Dataset entries ::
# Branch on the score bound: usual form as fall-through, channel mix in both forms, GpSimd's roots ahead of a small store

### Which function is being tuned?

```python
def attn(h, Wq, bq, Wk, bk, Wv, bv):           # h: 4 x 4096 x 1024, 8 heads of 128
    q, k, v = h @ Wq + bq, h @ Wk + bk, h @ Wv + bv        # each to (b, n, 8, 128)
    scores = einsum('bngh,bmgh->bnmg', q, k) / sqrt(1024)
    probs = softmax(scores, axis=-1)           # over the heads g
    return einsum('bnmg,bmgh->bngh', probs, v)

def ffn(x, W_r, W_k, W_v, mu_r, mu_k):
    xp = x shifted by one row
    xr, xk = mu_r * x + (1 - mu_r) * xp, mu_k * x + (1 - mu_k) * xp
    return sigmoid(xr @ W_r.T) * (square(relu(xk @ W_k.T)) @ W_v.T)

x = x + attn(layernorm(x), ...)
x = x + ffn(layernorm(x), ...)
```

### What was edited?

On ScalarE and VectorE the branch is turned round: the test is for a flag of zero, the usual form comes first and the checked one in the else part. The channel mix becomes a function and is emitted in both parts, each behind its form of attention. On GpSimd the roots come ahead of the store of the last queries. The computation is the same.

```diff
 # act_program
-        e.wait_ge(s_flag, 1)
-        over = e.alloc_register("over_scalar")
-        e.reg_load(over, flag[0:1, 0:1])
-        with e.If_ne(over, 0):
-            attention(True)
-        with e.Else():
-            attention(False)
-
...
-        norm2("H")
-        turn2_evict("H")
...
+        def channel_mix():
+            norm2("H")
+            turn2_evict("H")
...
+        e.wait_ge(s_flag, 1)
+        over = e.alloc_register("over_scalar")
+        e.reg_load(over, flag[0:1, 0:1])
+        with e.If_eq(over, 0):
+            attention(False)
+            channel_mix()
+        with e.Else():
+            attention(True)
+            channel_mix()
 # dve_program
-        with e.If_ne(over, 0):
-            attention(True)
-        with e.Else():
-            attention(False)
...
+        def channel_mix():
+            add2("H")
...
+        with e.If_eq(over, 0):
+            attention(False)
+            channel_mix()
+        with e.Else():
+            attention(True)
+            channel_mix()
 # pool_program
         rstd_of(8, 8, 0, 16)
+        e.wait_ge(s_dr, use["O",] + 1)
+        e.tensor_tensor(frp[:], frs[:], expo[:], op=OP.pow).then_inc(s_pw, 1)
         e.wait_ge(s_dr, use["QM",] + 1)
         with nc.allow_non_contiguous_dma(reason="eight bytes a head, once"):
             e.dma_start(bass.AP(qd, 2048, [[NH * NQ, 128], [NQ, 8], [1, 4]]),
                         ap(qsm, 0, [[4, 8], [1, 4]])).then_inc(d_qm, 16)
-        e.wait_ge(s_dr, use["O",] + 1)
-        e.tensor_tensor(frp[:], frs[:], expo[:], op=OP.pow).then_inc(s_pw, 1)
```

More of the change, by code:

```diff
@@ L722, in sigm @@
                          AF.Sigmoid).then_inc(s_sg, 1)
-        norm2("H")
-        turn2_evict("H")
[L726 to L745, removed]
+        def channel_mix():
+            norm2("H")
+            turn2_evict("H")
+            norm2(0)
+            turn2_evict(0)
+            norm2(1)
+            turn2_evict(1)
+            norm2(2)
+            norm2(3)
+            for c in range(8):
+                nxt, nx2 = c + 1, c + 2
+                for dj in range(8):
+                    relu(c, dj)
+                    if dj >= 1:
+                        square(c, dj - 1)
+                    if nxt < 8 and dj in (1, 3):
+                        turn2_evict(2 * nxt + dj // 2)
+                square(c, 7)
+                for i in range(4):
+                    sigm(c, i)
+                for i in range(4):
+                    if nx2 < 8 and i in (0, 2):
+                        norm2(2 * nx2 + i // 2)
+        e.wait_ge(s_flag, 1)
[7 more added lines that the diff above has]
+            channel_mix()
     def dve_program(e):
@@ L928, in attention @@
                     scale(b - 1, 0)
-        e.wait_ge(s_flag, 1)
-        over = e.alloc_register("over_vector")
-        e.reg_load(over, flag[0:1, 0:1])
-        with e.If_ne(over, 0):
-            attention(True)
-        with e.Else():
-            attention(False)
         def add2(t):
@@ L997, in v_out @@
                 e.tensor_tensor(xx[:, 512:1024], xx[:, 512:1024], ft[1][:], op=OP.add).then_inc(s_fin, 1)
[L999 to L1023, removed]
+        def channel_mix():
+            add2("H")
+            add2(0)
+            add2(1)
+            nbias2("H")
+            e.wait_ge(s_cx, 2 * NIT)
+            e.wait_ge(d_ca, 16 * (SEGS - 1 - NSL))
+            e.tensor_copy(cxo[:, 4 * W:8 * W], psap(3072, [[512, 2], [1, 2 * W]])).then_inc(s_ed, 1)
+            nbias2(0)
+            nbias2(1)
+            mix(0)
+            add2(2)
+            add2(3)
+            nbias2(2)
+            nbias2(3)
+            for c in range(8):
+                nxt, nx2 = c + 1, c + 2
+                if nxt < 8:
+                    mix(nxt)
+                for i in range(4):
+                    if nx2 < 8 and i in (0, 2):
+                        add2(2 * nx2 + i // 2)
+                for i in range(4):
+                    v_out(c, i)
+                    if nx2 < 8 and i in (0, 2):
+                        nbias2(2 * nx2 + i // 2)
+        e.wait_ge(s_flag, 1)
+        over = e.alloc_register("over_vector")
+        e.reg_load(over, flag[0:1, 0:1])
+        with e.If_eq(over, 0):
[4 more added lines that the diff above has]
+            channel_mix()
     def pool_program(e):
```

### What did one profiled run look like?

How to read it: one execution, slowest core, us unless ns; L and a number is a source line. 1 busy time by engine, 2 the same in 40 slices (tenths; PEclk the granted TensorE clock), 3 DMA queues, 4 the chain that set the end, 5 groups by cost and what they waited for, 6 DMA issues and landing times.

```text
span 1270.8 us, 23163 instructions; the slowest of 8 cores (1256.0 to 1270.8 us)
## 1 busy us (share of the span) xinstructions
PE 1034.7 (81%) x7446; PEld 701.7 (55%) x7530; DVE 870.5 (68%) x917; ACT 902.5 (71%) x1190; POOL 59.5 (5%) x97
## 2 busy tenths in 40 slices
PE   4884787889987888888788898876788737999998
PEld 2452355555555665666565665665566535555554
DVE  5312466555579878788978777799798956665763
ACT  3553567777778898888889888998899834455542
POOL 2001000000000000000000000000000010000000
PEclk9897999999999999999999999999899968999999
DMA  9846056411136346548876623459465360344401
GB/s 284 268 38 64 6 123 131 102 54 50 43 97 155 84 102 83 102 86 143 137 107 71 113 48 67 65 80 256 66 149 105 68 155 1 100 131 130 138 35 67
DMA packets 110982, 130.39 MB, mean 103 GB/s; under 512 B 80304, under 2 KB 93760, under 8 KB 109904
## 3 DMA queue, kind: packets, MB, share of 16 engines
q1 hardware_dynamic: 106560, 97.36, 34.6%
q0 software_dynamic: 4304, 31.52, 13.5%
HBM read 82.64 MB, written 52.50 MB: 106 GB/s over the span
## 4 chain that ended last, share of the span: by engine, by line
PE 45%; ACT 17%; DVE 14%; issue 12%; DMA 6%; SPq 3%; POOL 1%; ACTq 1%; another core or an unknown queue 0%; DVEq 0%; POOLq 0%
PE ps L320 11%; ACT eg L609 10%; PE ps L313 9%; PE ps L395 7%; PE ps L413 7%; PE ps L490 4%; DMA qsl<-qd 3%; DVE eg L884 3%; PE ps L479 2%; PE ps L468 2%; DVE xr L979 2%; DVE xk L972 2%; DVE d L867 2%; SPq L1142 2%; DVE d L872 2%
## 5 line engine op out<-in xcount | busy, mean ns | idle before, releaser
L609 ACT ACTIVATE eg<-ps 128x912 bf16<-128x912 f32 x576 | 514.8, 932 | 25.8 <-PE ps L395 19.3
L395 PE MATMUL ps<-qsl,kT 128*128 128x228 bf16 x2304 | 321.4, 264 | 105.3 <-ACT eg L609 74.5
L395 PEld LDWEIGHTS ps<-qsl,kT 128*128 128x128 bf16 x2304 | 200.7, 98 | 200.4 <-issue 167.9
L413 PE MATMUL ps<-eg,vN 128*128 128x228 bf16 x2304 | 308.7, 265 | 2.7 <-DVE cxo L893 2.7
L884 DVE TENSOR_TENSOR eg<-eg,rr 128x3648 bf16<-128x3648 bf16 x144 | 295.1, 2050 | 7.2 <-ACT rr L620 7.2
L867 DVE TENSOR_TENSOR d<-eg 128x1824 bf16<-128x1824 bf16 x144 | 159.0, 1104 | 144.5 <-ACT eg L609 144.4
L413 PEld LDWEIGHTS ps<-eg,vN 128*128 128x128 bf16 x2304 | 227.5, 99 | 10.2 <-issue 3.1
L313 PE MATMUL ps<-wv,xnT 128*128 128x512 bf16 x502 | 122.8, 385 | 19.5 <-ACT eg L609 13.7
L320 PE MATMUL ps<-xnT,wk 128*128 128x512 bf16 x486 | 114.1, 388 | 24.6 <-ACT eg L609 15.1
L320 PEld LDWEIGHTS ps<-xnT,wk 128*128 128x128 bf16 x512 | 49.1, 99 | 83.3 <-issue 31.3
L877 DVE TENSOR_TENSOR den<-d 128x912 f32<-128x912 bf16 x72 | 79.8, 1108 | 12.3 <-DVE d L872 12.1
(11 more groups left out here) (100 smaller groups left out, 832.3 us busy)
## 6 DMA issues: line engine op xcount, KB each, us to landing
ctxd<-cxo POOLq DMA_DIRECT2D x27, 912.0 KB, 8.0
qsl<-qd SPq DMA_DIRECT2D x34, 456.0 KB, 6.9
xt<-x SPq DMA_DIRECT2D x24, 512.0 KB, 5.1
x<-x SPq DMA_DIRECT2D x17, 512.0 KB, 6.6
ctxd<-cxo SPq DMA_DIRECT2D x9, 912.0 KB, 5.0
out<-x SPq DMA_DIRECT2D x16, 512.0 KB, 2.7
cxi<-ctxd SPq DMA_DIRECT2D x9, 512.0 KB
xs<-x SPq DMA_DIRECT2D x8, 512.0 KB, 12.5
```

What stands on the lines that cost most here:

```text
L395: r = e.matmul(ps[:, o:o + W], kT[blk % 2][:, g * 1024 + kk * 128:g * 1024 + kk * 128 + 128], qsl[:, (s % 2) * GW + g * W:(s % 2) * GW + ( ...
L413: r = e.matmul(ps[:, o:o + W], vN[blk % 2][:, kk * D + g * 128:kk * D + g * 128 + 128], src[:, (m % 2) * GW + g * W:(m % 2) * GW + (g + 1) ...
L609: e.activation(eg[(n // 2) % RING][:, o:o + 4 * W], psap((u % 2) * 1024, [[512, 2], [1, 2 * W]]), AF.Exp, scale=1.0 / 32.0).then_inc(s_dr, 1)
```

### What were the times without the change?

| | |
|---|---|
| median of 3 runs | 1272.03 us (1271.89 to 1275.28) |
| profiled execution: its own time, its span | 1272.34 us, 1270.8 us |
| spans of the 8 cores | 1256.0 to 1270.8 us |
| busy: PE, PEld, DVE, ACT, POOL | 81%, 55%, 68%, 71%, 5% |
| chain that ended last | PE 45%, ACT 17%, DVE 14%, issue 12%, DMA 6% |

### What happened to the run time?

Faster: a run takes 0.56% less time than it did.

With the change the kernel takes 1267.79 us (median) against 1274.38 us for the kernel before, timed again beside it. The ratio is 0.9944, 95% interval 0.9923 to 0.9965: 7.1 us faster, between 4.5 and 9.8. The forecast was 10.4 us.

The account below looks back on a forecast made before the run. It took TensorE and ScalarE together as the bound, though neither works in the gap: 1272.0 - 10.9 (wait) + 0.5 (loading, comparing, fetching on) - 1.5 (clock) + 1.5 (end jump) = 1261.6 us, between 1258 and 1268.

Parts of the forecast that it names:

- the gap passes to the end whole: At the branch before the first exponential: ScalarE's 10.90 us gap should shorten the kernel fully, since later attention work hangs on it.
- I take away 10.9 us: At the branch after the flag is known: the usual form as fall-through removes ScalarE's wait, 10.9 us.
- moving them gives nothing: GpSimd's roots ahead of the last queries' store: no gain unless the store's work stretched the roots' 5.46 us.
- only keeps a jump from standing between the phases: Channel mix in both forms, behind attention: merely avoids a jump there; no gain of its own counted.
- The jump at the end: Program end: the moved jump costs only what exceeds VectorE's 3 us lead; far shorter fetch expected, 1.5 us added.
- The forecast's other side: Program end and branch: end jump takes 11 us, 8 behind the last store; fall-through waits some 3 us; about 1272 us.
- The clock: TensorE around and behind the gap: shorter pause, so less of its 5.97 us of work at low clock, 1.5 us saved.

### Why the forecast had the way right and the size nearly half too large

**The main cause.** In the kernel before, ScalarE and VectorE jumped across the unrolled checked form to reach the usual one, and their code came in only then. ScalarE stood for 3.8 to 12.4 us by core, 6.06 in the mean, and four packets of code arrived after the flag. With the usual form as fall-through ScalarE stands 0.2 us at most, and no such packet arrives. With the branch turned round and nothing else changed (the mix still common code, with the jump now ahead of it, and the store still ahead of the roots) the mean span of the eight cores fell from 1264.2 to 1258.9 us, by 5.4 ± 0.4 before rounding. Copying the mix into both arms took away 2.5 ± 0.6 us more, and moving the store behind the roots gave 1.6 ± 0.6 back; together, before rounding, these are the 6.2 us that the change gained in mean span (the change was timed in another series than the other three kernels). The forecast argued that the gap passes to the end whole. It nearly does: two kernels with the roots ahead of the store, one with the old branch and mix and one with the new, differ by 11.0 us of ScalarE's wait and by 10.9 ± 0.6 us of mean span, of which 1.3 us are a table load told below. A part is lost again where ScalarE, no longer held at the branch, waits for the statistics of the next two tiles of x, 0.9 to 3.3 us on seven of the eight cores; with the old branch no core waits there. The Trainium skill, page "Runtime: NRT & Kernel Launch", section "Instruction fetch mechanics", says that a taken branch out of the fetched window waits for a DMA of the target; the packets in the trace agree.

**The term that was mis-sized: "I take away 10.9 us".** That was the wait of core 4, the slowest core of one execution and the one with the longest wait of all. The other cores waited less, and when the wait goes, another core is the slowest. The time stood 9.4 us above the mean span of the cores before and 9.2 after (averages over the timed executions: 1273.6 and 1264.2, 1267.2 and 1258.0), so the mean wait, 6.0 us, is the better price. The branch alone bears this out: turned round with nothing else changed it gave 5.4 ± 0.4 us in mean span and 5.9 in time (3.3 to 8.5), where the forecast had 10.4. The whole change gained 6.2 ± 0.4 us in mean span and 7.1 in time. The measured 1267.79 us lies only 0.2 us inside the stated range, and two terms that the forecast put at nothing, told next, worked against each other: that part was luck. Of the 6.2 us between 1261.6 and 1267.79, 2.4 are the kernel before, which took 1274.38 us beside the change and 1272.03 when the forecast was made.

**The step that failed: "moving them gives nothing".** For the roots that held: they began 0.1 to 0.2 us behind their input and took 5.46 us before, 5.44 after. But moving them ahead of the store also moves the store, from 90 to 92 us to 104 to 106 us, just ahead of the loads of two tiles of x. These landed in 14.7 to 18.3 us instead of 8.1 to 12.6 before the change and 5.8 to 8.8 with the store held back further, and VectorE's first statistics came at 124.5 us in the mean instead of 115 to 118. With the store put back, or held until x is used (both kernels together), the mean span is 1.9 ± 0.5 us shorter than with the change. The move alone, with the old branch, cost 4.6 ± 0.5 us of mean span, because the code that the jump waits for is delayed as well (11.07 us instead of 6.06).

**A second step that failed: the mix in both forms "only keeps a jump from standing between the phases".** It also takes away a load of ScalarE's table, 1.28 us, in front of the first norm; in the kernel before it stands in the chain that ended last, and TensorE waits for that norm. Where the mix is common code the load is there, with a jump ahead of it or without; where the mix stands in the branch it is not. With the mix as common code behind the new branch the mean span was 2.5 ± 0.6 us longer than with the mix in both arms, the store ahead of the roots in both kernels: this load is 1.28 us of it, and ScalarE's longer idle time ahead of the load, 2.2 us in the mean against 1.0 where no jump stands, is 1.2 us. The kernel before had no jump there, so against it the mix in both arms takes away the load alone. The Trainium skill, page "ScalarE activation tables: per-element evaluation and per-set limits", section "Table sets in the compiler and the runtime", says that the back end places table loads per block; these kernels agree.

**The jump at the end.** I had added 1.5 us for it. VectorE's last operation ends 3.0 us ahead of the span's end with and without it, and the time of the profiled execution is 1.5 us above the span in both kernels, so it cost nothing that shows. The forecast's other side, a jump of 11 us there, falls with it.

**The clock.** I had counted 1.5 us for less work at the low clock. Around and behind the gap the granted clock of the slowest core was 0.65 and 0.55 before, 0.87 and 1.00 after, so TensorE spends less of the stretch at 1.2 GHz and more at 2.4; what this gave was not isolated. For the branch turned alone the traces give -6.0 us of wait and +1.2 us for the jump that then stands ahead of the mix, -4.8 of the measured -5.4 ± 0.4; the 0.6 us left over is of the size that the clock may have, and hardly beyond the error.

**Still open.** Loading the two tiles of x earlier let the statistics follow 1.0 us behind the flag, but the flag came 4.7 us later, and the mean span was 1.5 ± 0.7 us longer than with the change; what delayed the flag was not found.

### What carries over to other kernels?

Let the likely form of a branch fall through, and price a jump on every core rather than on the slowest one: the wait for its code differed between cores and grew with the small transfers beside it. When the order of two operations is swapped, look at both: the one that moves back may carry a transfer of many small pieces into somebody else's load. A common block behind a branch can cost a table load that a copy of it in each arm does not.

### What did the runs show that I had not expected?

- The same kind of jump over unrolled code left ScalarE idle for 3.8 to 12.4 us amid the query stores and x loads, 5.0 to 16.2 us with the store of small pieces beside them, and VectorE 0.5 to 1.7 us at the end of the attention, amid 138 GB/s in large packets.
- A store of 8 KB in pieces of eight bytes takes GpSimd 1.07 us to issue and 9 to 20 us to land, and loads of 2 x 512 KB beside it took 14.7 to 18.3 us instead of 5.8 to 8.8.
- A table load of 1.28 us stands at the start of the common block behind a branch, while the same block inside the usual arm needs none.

Work request ::
Scan the data above for the word "checked". Copy every line in which it is found.

Output for this exercise ::
On ScalarE and VectorE the branch is turned round: the test is for a flag of zero, the usual form comes first and the checked one in the else part. The channel mix becomes a function and is emitted in both parts, each behind its form of attention. On GpSimd the roots come ahead of the store of the last queries. The computation is the same.
**The main cause.** In the kernel before, ScalarE and VectorE jumped across the unrolled checked form to reach the usual one, and their code came in only then. ScalarE stood for 3.8 to 12.4 us by core, 6.06 in the mean, and four packets of code arrived after the flag. With the usual form as fall-through ScalarE stands 0.2 us at most, and no such packet arrives. With the branch turned round and nothing else changed (the mix still common code, with the jump now ahead of it, and the store still ahead of the roots) the mean span of the eight cores fell from 1264.2 to 1258.9 us, by 5.4 ± 0.4 before rounding. Copying the mix into both arms took away 2.5 ± 0.6 us more, and moving the store behind the roots gave 1.6 ± 0.6 back; together, before rounding, these are the 6.2 us that the change gained in mean span (the change was timed in another series than the other three kernels). The forecast argued that the gap passes to the end whole. It nearly does: two kernels with the roots ahead of the store, one with the old branch and mix and one with the new, differ by 11.0 us of ScalarE's wait and by 10.9 ± 0.6 us of mean span, of which 1.3 us are a table load told below. A part is lost again where ScalarE, no longer held at the branch, waits for the statistics of the next two tiles of x, 0.9 to 3.3 us on seven of the eight cores; with the old branch no core waits there. The Trainium skill, page "Runtime: NRT & Kernel Launch", section "Instruction fetch mechanics", says that a taken branch out of the fetched window waits for a DMA of the target; the packets in the trace agree.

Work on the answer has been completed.